For people who are willing to – you have some patience there, what tips do you see, or what tips do you have for people to get the most out of Facebook Ads? I guess, where should they even start?
[0:18:46.1] CD: Yeah. I’m really looking at – now, I love what Facebook doing is with slide shows. I think that we have – if you’re doing first of all, targeting first. Of course, we looking at targeting, what’s your market? Then I’m looking at your creative copy and I’m looking at your creativeness, because we need to do stuff that stops people from scrolling. What Facebook advertising really is and Instagram as well, I could say one and the same is that it’s really, you’re not looking for wedding collections a lot of times, but they know that you are engaged, right? We can target people who are newly engaged.
It needs to be something that stops the scroll. I call it a scroll stopper. If you’re on your phone, or swipe stopper. It needs to be an engaging image. Slideshows work real well, because it may get your attention. Or video even works better too. Also, I always look at what other people are running. I see what people like creativeLIVE are running. I see what other photographers run from time to time. I save those to my collections and I look at it and I see what’s important to them, let’s see if I can target – not really target like that, but really craft my ads like that.
[0:19:53.9] DJ: When you’re getting started with targeting, what are some of the exercises that you have people go through, or that you go through yourself to make sure you have your targeting zeroed in?
[0:20:02.9] CD: Yeah. One of the things I tell everybody is to know where your market is. You need to know your ideal bride. We call it avatar. You’ve heard of this before, marketing of course. Your customer avatar; where does she or he like to shop? Do they go to Saks Fifth Avenue? Do they go to Nordstrom’s? They go to Neiman Marcus, or do they go to Target? Do they like Elton John? Do they like whoever? I don’t know, just whoever they like.
If I know that, as a particular, a lot of my brides like a particular brand. I’m trying to think of one off the top of my head. I know a lot of brides like these shoes called Badgley Mischkas, okay? I just know those shoes, because I see them at time, right? Then I look at people who liked that Badgley Mischka page and target people who like that and who are newly engaged.
I see where my brides are, or where your ideal client hangs out, your avatar. Then you have to build your advertising campaign targeting around that. Of course, your local area; you need to know if you’re going to be in the Atlanta area, or in the DC area, or Detroit, or wherever you are, you want to make sure that you look at that area.
[0:21:13.4] DJ: Because you can target a local area in Facebook.
[0:21:16.2] CD: You can. Zip code. Zip codes and areas. I really like targeting local areas and cities way more than states and way more than – I just really think that cities are where it’s at. Especially outskirts of cities. If you’re in Atlanta, there’s a good influx of people that may have need for your services in Alpharetta, Georgia. Or if you’re in Detroit, I’m talking with somebody in Detroit now, they’re right in Auburn Hills. Something on suburbs, like Baltimore, Annapolis, you know what I mean? Or Columbia, where I am.
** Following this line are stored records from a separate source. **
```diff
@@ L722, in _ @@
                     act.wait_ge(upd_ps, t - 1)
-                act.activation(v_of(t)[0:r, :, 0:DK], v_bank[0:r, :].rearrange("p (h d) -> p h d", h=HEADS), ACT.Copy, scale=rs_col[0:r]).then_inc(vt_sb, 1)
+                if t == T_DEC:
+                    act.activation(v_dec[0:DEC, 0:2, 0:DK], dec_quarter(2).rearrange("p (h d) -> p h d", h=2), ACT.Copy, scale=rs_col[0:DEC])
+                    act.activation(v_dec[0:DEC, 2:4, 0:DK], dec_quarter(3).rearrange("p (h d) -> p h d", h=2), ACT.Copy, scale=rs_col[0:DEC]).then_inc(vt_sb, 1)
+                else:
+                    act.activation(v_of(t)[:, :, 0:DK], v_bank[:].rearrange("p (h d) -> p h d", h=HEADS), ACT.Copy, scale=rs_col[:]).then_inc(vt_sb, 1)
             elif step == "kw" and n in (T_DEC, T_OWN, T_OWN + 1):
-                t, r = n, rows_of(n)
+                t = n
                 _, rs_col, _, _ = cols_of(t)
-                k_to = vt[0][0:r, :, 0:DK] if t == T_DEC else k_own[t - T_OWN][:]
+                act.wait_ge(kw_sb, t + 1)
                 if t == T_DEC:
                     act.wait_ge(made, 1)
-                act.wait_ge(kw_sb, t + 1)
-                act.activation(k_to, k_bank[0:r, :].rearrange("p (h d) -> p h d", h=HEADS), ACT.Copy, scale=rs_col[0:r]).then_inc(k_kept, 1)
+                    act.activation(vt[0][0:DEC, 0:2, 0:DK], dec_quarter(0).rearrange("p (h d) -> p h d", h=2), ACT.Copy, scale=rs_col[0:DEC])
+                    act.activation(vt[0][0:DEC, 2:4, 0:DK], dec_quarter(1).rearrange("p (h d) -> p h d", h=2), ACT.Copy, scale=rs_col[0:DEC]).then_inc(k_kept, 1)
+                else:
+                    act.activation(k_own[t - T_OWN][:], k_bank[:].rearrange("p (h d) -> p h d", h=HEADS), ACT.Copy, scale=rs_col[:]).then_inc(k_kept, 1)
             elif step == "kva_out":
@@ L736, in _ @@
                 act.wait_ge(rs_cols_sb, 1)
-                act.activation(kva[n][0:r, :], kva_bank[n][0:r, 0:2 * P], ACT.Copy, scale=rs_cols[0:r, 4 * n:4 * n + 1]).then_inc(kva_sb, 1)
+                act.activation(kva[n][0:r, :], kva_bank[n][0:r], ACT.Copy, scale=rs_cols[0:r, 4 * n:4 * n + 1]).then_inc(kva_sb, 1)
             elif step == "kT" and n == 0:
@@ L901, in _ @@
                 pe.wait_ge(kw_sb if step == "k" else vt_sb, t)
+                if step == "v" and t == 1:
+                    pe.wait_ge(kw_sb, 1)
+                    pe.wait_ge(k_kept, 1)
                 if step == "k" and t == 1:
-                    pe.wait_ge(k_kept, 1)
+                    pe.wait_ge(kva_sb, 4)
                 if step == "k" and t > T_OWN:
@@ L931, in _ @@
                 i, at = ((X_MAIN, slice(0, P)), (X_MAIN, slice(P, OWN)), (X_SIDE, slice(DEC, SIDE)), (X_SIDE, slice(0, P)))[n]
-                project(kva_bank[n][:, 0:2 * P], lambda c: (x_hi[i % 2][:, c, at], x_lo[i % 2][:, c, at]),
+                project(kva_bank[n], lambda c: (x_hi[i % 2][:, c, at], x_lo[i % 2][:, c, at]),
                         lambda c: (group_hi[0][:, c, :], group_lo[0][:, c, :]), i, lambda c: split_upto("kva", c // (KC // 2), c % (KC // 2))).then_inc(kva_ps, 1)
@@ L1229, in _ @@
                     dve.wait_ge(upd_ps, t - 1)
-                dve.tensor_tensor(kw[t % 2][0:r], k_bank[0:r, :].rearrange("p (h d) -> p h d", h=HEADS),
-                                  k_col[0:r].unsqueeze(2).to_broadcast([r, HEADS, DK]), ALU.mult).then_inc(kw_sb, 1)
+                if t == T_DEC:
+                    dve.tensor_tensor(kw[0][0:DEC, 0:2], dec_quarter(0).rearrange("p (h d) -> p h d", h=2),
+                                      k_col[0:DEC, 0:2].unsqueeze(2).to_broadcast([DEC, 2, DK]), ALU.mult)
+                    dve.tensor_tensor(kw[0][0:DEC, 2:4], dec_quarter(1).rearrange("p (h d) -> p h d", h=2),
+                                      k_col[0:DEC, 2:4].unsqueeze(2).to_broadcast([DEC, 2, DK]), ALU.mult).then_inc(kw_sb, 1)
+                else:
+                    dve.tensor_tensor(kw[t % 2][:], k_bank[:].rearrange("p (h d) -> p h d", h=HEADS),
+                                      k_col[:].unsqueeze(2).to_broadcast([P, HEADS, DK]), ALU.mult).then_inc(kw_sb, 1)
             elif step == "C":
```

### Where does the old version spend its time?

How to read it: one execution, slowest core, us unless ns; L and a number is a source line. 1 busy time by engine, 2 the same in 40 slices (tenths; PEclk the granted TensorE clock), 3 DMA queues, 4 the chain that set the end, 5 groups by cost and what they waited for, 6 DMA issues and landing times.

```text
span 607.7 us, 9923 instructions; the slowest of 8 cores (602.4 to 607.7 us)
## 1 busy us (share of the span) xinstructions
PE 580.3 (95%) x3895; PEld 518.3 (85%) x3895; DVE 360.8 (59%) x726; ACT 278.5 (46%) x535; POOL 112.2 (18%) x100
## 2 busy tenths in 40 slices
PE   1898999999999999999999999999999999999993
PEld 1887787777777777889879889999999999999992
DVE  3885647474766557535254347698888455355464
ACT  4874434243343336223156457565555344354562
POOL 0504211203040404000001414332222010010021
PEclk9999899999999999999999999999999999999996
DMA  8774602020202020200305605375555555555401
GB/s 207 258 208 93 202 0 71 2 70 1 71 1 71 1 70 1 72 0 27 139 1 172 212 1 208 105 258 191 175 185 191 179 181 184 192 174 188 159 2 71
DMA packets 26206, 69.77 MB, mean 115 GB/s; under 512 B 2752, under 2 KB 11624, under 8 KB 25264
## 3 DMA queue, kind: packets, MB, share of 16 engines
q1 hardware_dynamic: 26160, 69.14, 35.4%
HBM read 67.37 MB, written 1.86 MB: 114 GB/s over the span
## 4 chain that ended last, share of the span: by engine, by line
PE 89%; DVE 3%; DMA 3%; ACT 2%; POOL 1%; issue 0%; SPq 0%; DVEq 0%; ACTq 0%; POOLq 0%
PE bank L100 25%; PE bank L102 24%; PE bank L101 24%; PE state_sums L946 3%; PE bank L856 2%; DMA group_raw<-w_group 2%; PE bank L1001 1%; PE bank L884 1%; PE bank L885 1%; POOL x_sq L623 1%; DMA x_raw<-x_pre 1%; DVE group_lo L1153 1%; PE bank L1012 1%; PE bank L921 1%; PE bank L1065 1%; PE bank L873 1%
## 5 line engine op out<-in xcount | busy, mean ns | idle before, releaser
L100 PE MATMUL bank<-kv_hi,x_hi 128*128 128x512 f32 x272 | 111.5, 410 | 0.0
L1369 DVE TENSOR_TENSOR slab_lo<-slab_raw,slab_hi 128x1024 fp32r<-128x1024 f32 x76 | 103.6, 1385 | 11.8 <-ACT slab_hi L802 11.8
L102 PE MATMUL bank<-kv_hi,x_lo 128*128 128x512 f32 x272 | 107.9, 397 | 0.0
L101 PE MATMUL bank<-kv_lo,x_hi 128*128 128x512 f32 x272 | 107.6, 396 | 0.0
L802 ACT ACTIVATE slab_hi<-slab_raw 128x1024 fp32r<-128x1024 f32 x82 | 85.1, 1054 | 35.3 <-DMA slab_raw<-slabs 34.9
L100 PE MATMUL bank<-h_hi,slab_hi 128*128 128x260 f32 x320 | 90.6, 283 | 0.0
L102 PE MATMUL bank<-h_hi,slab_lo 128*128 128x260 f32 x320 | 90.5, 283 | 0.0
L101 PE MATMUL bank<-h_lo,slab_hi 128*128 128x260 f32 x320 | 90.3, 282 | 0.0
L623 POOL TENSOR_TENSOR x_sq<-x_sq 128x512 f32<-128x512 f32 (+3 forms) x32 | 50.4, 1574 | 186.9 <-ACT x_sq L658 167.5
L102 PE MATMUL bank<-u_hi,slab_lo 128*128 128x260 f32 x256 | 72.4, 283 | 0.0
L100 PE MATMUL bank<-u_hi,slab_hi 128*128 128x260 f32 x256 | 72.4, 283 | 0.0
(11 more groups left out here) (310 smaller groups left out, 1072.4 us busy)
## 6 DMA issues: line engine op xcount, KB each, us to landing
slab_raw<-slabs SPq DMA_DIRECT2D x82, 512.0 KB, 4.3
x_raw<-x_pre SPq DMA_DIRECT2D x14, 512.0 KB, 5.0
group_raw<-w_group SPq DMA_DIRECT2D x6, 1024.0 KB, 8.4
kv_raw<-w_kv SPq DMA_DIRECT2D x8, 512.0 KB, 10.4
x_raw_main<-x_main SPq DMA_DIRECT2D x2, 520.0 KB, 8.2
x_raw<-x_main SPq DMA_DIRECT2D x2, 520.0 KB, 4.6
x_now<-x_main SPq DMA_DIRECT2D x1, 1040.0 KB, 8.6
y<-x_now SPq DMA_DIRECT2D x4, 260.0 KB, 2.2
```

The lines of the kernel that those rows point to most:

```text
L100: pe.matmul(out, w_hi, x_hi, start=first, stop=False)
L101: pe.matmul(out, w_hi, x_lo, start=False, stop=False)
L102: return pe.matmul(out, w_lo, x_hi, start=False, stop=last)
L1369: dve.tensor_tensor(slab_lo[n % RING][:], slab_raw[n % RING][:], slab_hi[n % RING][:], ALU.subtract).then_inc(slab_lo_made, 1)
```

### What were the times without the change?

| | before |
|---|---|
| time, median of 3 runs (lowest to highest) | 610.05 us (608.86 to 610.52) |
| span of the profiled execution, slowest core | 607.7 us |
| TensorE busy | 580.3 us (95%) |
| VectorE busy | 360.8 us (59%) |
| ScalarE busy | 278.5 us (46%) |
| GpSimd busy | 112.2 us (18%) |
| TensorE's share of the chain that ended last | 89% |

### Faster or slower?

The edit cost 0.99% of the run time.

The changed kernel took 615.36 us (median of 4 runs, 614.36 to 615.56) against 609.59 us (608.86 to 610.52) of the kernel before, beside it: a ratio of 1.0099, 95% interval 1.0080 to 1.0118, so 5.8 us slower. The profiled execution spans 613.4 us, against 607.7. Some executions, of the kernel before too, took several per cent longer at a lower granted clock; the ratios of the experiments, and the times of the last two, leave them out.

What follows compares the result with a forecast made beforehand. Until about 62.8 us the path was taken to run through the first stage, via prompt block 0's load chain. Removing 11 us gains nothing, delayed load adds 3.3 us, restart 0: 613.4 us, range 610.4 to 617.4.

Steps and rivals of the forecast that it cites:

It’s not just really in the city, but you can move the radius out 25 miles. You know the little slider on the ad, you can move that radius out to 25, 30 miles. You never know, sometimes it may overlap. Then also, another pro tip I also say, so let’s say if you’re in the area and you can target people who are traveling to the area. Let’s say during the holidays and they check in somewhere in that area. They’re checking into a Chicago area and they’re in that area and you can target people that don’t live there, but just are traveling in there. If you’re doing a pop-up, there’s a lot of photographers do these pop-up photo sessions and stuff like that and you can target people in the area that they’re traveling to.
There’s so many options. It’s almost scary how many options there are. I think that’s where we get with Facebook, because it’s analysis by paralysis, right? It’s paralysis by analysis, I’m sorry, because there’s so many options. When you have so many options, you put them all on the table and then you don’t know what works. My thing is to start small and don’t be scared to micro-target.
I mean, I’ve had some of my best success with ads that reach under 1,200 people, but they’ve been very targeted. Then I’ve had bad success where it has 400,000 people. I mean, I haven’t had any success. I think that when we see that little red thing go down, or we go in the middle we’re like, “Oh, we got it.” It’s really about being very strategic.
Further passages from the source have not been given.